Only a number is expected: how many lines in these records mention the word "check"?

Records drawn from a dataset
::::::

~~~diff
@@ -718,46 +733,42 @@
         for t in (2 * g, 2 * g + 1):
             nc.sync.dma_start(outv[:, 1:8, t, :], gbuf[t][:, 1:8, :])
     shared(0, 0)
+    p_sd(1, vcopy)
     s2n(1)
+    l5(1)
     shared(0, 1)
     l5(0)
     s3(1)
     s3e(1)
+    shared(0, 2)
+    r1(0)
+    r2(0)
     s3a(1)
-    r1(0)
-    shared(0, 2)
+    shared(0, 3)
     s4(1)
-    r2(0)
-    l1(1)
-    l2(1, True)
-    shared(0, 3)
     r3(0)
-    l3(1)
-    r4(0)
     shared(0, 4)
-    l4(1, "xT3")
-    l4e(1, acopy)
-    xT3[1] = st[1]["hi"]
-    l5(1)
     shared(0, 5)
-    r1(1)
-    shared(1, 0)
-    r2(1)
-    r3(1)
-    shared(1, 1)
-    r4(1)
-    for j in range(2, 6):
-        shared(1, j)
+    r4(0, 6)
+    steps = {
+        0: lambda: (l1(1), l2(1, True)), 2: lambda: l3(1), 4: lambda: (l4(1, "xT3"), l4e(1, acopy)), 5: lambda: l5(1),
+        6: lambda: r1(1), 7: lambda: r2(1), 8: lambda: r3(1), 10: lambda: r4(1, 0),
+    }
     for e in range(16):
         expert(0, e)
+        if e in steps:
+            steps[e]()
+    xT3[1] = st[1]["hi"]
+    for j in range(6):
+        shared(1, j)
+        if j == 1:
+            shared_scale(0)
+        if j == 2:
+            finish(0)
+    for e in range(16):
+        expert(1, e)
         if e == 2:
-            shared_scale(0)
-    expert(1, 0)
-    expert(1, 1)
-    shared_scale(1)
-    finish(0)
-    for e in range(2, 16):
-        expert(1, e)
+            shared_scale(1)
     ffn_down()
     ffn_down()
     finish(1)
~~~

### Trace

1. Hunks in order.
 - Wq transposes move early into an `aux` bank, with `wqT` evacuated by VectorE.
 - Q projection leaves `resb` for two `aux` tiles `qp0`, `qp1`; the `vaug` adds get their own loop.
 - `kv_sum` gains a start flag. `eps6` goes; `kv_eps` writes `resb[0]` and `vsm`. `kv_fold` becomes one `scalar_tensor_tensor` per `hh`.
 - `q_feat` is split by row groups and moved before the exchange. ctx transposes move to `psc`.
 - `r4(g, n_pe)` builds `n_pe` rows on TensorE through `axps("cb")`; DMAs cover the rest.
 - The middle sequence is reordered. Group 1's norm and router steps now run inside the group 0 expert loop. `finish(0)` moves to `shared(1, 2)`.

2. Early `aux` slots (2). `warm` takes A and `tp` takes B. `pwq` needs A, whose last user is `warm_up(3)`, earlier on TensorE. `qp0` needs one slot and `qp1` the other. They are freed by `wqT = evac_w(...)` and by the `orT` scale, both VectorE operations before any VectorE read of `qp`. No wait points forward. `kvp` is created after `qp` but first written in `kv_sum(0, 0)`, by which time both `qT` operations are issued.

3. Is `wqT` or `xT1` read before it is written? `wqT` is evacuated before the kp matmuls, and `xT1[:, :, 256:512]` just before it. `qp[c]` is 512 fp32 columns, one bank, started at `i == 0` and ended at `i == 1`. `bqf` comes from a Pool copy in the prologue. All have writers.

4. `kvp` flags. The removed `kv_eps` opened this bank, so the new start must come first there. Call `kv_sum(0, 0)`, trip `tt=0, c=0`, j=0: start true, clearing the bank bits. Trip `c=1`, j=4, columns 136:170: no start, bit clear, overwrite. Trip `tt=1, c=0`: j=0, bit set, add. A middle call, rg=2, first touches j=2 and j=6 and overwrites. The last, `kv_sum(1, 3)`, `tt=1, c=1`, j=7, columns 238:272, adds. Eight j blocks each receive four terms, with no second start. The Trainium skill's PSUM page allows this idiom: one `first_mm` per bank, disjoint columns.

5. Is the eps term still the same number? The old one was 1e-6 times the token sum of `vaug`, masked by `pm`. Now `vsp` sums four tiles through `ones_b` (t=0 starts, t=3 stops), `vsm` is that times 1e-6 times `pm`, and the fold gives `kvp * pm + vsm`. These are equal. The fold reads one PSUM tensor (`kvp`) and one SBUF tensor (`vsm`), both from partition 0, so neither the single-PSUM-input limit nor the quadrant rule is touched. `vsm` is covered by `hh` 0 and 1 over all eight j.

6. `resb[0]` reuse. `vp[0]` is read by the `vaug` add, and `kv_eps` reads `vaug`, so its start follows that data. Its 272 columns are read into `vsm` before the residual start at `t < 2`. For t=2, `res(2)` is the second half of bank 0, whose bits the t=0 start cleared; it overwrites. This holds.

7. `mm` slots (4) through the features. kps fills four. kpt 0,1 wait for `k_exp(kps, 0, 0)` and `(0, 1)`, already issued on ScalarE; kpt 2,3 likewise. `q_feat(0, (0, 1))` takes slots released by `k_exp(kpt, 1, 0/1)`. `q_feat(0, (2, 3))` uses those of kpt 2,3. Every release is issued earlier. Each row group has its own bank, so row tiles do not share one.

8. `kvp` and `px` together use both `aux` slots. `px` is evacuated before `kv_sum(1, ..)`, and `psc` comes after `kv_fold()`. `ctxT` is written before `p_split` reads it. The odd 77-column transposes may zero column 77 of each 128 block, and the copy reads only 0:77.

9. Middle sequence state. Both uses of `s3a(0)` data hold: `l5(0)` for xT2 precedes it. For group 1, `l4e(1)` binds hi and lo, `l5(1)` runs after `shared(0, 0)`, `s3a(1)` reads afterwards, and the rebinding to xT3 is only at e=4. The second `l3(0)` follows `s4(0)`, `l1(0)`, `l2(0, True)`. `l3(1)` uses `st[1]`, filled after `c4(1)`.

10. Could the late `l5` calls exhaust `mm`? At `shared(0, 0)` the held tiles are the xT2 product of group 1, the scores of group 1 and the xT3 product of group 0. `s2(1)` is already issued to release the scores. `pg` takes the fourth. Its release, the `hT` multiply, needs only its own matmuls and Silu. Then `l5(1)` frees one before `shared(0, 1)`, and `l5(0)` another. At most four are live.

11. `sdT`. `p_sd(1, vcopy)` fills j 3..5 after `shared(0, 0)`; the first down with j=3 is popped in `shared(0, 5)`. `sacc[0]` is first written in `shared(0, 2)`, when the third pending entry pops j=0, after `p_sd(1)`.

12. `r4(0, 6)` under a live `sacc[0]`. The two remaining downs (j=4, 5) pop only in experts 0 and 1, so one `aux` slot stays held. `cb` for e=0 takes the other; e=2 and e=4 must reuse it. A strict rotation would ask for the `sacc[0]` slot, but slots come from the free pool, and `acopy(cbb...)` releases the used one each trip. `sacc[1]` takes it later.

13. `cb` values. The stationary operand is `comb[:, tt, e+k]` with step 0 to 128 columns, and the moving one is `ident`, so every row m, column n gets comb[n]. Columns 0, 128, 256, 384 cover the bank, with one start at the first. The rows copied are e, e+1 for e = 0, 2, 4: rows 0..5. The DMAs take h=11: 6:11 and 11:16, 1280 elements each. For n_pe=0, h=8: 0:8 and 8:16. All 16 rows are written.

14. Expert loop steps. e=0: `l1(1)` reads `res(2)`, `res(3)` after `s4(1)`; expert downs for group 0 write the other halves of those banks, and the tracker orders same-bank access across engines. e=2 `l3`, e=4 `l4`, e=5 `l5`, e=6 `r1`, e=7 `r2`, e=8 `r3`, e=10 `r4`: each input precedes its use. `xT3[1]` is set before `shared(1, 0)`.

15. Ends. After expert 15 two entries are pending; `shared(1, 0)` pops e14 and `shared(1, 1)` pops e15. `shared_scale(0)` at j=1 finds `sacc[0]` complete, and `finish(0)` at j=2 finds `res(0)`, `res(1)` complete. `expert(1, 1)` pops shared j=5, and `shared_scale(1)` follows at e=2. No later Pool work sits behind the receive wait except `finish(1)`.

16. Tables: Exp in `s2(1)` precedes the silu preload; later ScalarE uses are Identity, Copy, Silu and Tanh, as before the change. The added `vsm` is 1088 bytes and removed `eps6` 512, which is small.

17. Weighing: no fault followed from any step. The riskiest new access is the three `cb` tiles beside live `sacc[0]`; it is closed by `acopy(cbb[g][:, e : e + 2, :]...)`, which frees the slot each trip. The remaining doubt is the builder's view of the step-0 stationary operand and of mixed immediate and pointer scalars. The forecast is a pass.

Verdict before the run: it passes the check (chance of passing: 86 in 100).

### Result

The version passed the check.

::::::

• [SOLUTION BELOW] 2